Here are the awesome details: For the population studied, the risk of breast cancer was reduced by 30% simply by maintaining a healthy weight, cutting back on drinking and smoking, and avoiding* hormone replacement therapy (HRT) for menopause.


This study looked at risks from genetics and how women can improved those risks through simple changes. Remember, genetics means more than the genetic information we get from our parents.


Genes are copied constantly, all throughout the body, as cells die and are replaced, or as we grow and age. As we age and copy our own genes, they can mutate or change.
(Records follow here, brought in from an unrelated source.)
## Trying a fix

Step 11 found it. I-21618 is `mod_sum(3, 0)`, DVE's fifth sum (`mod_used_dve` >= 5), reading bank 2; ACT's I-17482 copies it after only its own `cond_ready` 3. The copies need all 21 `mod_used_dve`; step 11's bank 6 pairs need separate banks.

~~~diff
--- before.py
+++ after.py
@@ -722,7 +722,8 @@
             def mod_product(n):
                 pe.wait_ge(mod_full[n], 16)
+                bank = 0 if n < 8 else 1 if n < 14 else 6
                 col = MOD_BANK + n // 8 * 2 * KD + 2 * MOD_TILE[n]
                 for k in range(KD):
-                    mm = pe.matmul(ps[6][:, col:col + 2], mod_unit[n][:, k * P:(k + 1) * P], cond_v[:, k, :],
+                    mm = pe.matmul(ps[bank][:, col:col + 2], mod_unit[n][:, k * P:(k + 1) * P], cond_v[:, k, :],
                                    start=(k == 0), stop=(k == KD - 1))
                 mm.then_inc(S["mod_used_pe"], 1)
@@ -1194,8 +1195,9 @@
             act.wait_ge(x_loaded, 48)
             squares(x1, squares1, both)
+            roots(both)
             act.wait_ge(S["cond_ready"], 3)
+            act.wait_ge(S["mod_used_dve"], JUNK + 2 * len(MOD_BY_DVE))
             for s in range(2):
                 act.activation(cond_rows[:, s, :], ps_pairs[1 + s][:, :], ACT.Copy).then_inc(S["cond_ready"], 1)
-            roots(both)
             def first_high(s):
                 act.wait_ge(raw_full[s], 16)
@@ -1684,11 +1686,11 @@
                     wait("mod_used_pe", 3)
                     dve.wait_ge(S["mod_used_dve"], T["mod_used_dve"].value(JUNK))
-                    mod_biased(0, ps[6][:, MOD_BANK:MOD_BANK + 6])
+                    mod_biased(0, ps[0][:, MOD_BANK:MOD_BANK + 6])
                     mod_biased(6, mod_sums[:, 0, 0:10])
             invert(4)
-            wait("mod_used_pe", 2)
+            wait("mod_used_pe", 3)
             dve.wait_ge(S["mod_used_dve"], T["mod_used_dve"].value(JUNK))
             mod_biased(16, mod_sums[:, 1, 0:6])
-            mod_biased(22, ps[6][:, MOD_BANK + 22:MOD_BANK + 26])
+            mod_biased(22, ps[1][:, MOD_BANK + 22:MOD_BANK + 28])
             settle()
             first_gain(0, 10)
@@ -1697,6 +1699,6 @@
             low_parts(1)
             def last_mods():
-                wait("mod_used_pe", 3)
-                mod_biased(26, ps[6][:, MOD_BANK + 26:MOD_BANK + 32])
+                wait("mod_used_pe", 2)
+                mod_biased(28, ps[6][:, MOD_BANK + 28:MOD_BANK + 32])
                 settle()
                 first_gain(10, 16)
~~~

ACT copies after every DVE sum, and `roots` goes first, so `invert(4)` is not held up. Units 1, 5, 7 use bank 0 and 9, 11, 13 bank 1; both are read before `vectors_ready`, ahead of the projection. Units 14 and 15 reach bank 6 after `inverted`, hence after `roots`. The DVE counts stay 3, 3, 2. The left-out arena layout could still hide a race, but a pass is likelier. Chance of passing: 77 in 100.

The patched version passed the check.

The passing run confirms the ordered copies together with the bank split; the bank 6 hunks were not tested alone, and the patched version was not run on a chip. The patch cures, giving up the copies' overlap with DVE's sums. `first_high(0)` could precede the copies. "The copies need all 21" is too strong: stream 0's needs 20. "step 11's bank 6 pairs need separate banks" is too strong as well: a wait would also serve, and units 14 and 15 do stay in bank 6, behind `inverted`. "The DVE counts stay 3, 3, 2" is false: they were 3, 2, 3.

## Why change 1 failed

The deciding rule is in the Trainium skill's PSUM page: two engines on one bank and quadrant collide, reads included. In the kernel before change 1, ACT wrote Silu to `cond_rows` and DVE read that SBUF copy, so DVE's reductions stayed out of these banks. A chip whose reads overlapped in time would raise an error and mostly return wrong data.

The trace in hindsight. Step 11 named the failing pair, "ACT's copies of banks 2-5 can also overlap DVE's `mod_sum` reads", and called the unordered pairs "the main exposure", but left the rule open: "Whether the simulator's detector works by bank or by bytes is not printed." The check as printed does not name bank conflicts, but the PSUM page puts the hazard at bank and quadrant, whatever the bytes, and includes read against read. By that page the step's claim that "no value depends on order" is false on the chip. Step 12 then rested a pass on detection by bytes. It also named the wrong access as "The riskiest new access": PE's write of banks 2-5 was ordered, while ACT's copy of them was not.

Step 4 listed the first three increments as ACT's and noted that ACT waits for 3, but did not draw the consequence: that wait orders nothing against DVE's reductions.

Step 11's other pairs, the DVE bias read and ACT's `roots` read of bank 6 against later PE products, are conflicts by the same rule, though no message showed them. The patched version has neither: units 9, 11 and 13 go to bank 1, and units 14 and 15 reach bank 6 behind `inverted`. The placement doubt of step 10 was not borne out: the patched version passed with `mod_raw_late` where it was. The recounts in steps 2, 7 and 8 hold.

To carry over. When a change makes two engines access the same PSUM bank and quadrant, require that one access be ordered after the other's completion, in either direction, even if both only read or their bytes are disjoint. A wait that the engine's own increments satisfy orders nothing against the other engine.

At times, a change to a gene can increase the risk of cancer.


Smoking is a great example of a choice we make that can lead to cancer-causing mutations. Smoking increases the risk of cancer by increasing the likelihood of a gene replicating in a bad way (which is why we insist that quitters ARE winners!).


For women, who simply by being women are at risk for breast cancer, the powerful tools we have to avoid it are maintaining a healthy weight, reducing alcohol and cigarette consumption and avoiding HRT. These are not a cure, nor a guaranteed recipe for avoiding cancer, but this study’s proof of reducing risk through simple actions is profound.


We share this study (and our excitement!) with you because we care, and because nothing is guaranteed. There is no silver bullet for breast cancer (yet) which means our best recourse is a combination of being proactive, preventative, and pursuing early detection.


If discovered in its earliest stages, breast cancer has a high cure rate of almost 98%. Annual screening mammograms are a proven way of finding breast cancer at its smallest most treatable size. So. let’s work together to beat breast cancer one woman at a time!



*We do acknowledge that there are instances where the risk/benefit ratio of HRT is such that it may be an option for some women. It’s important to know all the risks and have thoughtful discussions with your healthcare provider when deciding if HRT is right for you.